Expansão Familiar: De Magnata da Tecnologia a Dinastia de Mídia
O império Ellison agora abrange várias indústrias. Seu filho David recentemente adquiriu a Paramount Global por $8 bilhões (com $6 bilhões de fundos familiares), sinalizando expansão para Hollywood. Enquanto isso, Larry continua remodelando a tecnologia empresarial. Duas gerações, duas indústrias, uma dinastia de riqueza.
Em 2024, Ellison casou-se com Jolin Zhu, uma mulher sino-americana 47 anos mais jovem e formada pela Universidade de Michigan. A descoberta veio através de um anúncio de arrecadação de fundos universitários nomeando “Larry Ellison e sua esposa, Jolin” como doadores—chamando a atenção pública para seu quinto casamento e vida pessoal. As redes sociais explodiram com piadas: “Ellison surfa ondas e namora mulheres metade da sua idade com igual entusiasmo.”

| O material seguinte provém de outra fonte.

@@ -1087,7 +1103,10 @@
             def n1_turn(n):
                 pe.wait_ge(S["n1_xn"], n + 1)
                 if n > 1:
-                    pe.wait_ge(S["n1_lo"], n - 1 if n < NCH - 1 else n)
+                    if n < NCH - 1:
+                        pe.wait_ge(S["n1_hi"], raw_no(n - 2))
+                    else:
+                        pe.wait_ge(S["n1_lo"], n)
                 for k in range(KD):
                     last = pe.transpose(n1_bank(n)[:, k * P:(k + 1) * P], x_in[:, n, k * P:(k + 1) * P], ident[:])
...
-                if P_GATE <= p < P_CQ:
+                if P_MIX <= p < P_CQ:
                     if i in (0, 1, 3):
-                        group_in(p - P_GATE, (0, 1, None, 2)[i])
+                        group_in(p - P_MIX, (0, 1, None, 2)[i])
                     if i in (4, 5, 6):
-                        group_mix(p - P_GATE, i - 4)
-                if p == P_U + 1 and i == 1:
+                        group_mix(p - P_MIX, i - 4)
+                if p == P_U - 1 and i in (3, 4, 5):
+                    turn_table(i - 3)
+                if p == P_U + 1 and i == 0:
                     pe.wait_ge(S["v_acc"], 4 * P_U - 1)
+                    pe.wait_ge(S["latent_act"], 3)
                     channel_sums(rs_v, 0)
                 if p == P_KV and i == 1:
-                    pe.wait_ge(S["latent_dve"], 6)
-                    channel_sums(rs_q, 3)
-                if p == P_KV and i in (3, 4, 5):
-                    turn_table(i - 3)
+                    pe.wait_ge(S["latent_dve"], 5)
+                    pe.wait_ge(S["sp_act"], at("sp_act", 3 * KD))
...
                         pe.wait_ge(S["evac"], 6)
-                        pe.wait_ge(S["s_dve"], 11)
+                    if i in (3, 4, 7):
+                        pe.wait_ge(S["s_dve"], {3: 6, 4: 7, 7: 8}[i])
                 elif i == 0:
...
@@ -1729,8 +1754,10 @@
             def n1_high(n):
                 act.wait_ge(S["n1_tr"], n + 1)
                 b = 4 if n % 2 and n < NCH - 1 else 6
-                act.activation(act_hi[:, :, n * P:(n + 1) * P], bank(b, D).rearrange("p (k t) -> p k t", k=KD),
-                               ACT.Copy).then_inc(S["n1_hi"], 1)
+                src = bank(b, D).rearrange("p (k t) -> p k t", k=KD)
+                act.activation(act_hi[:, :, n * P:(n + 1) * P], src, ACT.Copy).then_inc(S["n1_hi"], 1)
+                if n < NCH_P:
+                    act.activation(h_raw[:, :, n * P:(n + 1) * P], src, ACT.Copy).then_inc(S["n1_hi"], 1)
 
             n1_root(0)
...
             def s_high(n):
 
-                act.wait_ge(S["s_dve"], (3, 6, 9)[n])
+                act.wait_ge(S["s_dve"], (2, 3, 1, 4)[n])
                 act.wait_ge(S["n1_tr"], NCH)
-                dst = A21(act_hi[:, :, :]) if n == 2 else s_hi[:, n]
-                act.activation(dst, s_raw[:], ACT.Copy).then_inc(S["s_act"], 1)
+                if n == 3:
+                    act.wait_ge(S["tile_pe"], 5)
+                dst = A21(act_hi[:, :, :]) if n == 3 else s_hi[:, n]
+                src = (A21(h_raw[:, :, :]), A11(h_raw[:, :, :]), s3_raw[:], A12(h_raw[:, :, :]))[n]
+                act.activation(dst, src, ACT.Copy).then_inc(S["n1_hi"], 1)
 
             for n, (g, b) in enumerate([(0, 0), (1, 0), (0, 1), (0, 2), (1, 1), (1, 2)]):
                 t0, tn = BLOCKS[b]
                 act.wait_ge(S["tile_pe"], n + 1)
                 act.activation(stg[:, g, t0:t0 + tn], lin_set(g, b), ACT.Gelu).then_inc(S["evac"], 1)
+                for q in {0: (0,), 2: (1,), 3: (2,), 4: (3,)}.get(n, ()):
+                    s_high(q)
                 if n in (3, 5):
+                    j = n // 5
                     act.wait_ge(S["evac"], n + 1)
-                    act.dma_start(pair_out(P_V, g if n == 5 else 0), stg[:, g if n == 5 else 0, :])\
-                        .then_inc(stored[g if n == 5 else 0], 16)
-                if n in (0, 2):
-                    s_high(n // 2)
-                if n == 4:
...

Influência Política e Ambições em IA
Ellison não limita seu poder às salas de reunião corporativas. É um doador republicano de peso: $15 milhão para o Super PAC de Tim Scott em 2022, apoio anterior à campanha presidencial de Marco Rubio. Em janeiro de 2025, apareceu na Casa Branca com Masayoshi Son, da SoftBank, e Sam Altman, da OpenAI, para anunciar uma rede de data centers de IA de $500 bilhões—uma iniciativa que coloca a Oracle no centro da infraestrutura. Comércio e proximidade política cada vez mais se sobrepõem.
Filantropia Sob Seus Termos
Em 2010, Ellison assinou o Giving Pledge, prometendo doar 95% de sua riqueza. Diferente de Bill Gates ou Warren Buffett, ele atua sozinho. “Valorizo minha solidão e recuso influências externas”, disse ao The New York Times. Suas doações refletem obsessões pessoais: $200 milhão para a USC em pesquisa contra o câncer (2016), apoio contínuo ao Ellison Institute of Technology (com a Universidade de Oxford) para enfrentar questões de saúde, segurança alimentar e mudança climática.

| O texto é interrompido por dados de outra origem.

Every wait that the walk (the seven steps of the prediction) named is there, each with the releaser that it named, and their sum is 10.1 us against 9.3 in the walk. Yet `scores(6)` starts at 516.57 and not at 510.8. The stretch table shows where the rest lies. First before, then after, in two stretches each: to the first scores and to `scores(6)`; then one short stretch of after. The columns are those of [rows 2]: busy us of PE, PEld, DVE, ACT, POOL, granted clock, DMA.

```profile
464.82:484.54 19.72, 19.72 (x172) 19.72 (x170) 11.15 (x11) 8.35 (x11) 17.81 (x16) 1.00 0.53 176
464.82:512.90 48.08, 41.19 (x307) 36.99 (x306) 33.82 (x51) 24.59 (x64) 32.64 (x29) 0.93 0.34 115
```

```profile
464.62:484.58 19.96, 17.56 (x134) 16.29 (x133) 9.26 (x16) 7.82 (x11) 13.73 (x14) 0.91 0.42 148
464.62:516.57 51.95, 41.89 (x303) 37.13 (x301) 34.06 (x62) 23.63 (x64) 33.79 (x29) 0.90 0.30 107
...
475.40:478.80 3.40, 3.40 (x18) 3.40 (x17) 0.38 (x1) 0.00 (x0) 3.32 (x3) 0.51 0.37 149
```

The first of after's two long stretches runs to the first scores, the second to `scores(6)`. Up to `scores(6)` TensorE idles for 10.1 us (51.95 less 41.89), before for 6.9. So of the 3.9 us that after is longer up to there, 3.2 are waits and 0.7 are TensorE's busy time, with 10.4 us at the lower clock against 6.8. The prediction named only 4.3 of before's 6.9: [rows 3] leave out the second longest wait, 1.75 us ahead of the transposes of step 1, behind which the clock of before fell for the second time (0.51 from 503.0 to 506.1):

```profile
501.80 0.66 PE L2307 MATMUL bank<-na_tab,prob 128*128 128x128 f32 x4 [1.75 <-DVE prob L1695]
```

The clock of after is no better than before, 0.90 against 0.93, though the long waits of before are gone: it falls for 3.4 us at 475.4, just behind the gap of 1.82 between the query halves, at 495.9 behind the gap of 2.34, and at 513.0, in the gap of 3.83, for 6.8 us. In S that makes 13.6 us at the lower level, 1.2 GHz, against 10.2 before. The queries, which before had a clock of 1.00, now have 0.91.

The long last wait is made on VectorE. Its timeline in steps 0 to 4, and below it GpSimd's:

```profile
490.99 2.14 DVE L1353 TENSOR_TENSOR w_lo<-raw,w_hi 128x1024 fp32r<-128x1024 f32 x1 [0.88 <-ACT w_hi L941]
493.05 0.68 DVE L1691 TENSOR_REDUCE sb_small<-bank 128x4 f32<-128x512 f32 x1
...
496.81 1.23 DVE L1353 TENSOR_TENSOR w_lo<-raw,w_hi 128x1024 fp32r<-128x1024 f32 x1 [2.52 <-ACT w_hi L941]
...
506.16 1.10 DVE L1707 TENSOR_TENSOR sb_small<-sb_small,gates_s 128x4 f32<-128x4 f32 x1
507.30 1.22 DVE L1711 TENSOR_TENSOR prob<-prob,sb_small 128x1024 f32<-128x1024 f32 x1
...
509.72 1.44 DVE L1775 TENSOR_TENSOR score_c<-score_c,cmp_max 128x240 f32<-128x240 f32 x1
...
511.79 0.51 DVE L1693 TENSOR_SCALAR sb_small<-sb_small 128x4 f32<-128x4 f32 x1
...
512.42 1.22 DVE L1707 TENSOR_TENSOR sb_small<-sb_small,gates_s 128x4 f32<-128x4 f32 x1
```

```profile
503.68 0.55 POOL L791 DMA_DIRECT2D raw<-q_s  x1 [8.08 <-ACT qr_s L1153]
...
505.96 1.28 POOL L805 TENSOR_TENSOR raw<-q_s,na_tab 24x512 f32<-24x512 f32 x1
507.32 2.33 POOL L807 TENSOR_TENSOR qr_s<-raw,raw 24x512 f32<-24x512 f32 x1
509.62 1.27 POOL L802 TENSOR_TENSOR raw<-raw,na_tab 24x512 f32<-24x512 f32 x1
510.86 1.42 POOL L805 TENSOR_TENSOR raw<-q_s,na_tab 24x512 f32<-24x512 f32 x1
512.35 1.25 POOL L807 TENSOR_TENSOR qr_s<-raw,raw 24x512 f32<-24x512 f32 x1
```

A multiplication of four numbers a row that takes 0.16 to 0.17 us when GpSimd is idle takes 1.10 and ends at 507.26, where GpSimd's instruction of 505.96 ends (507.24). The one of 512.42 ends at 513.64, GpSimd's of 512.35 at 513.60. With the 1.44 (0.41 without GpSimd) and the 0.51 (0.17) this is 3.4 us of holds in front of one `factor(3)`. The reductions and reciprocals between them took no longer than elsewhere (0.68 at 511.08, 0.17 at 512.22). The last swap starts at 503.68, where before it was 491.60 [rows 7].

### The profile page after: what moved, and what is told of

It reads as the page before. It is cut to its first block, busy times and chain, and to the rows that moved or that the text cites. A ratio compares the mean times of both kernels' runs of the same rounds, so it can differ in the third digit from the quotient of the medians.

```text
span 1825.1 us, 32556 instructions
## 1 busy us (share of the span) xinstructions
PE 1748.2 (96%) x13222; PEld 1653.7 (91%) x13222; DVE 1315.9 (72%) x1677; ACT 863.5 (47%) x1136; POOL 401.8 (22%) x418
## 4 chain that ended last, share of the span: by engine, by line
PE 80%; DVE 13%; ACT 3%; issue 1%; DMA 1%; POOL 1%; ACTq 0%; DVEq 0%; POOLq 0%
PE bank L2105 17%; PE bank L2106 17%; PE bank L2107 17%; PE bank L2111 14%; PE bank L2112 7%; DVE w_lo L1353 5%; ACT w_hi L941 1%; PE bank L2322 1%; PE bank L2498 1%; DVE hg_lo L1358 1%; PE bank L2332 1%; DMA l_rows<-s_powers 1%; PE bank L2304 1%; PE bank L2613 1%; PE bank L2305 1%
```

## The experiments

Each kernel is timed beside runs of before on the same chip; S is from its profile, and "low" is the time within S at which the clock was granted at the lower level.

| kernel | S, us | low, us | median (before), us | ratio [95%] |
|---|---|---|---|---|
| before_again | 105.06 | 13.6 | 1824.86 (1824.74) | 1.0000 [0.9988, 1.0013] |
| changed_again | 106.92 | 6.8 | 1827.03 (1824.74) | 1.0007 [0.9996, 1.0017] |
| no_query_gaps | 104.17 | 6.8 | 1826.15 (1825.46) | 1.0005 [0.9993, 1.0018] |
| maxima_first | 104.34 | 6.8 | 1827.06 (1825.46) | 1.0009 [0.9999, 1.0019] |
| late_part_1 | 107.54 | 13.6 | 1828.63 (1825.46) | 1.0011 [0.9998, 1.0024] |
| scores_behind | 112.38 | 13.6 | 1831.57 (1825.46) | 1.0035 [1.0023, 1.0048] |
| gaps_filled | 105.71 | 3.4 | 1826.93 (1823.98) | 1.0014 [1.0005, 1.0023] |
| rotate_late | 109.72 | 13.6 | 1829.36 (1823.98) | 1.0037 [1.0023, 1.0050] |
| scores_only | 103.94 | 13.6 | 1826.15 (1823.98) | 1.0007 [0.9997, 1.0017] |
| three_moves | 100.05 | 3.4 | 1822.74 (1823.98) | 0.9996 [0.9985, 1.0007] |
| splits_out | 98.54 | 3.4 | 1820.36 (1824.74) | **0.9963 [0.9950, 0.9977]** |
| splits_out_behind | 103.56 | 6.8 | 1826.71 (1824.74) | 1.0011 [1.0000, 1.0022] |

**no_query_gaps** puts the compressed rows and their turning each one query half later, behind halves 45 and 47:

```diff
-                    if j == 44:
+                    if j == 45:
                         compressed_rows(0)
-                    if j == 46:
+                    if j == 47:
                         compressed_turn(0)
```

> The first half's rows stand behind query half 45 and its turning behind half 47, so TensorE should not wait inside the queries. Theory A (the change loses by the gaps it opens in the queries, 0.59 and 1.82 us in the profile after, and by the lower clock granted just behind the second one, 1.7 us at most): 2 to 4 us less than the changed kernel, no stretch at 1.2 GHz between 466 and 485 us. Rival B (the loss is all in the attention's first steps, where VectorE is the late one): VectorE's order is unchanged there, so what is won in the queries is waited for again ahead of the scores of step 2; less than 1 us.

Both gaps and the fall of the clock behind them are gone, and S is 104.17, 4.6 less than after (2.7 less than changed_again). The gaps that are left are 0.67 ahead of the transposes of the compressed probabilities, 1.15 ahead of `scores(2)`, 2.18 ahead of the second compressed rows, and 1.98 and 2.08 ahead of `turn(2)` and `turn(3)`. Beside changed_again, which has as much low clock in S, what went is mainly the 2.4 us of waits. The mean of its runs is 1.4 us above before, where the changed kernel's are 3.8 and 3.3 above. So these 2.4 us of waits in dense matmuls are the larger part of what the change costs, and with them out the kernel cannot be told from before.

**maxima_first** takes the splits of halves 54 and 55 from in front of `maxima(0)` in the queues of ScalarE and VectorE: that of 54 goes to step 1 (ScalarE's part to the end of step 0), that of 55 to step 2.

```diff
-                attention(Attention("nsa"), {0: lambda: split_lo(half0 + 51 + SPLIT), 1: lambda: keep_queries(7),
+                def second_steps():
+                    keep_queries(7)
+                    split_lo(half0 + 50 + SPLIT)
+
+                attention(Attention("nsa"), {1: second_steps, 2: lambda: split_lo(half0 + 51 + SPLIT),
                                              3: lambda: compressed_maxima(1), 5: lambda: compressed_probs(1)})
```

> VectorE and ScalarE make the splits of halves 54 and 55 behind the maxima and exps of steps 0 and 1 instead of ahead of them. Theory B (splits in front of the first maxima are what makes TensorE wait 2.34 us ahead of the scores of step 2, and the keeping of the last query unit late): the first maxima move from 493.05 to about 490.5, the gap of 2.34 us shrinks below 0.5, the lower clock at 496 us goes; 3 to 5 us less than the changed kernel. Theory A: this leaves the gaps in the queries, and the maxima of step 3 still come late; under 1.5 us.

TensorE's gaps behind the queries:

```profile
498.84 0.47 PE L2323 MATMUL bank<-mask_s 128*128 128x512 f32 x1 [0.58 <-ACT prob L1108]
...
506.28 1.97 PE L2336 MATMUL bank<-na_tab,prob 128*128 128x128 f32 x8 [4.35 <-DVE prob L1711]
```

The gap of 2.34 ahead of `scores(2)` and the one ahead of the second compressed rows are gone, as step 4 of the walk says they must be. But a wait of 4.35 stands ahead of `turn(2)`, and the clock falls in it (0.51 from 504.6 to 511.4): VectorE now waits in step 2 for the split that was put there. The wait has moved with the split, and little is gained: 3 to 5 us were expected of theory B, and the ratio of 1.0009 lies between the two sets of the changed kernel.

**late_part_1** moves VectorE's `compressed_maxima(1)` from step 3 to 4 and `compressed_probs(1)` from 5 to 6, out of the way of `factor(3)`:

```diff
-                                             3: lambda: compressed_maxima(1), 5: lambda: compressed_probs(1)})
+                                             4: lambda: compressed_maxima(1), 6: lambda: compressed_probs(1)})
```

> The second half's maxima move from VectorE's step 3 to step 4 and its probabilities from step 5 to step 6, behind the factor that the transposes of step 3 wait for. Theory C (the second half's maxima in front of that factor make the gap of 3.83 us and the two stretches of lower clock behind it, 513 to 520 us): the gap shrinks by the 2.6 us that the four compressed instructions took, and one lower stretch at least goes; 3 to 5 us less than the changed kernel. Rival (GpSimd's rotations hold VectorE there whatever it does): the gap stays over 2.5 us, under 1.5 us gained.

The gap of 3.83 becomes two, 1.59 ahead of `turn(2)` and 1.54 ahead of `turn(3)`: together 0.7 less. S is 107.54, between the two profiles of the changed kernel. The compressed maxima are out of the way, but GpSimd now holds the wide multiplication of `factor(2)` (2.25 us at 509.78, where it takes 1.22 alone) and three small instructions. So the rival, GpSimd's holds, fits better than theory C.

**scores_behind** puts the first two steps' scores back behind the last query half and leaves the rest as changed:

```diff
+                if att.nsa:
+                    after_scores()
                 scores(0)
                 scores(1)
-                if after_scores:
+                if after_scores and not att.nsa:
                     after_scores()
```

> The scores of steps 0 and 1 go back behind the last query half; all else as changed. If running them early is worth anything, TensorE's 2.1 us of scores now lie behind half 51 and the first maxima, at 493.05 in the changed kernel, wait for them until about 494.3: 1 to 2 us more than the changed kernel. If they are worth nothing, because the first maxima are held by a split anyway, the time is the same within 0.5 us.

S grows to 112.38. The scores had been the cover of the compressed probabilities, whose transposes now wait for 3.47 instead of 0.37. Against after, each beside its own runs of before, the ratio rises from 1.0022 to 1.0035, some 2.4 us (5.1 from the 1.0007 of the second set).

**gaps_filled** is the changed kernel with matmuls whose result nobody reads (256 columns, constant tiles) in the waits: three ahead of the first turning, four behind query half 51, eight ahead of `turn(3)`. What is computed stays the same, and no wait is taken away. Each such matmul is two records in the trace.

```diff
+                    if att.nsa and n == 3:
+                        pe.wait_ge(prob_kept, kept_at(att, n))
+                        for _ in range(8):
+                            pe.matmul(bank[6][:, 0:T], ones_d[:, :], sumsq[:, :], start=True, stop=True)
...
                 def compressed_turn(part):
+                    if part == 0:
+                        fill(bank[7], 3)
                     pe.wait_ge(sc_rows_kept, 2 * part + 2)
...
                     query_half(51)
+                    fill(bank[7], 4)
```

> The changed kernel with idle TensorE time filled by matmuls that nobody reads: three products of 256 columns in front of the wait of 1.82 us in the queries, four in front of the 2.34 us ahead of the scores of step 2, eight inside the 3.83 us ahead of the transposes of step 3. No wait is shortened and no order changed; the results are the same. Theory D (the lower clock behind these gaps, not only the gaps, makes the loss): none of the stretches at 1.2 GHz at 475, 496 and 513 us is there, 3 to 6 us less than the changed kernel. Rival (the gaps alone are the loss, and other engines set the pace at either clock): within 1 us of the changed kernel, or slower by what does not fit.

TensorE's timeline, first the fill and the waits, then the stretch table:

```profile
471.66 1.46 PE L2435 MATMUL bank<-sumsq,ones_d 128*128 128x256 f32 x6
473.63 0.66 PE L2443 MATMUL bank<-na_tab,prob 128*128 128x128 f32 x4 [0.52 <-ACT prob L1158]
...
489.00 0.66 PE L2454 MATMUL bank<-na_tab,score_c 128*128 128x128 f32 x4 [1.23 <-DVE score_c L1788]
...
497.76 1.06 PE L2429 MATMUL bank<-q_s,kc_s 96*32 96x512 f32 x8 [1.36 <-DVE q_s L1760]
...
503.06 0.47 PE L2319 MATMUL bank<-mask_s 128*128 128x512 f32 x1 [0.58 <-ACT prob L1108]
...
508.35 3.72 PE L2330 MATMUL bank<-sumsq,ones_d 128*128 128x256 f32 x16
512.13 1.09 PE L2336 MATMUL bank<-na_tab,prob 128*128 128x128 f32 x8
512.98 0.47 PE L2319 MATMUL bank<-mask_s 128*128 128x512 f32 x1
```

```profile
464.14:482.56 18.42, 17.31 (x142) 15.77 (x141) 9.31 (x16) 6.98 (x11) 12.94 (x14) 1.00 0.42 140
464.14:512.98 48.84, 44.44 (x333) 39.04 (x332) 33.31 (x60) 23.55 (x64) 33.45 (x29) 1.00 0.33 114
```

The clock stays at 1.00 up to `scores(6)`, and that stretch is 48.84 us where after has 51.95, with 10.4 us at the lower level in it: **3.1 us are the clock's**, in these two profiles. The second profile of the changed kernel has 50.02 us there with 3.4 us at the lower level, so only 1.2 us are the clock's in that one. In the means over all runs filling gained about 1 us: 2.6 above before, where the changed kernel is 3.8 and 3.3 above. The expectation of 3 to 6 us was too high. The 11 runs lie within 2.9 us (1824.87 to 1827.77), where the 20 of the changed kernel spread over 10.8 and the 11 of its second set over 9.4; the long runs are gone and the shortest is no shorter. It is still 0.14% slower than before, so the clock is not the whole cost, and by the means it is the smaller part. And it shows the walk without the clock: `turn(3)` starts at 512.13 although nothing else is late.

O Último Ato do Filho Pródigo
Aos 81 anos, Larry Ellison alcançou o ranking de bilionário que talvez nunca tenha obsessivamente buscado—mas, novamente, obsessão o define. De um projeto de banco de dados da CIA ao comando da onda de infraestrutura de IA, de cinco casamentos a cruzar continentes, sua vida resiste a narrativas simples.
O título de pessoa mais rica do mundo ainda pode mudar de mãos. Mas a presença de Ellison na convergência de tecnologia empresarial, infraestrutura de IA e poder geopolítico sugere que a geração mais velha de titãs da tecnologia ainda está longe de terminar. Sua esposa agora observa à distância enquanto uma lenda da tecnologia entra em um novo capítulo. As contradições que definiram sua jornada—disciplina e aventura, solidão e destaque, falência e bilhões—não mostram sinais de resolução. Para Ellison, esse é exatamente o ponto.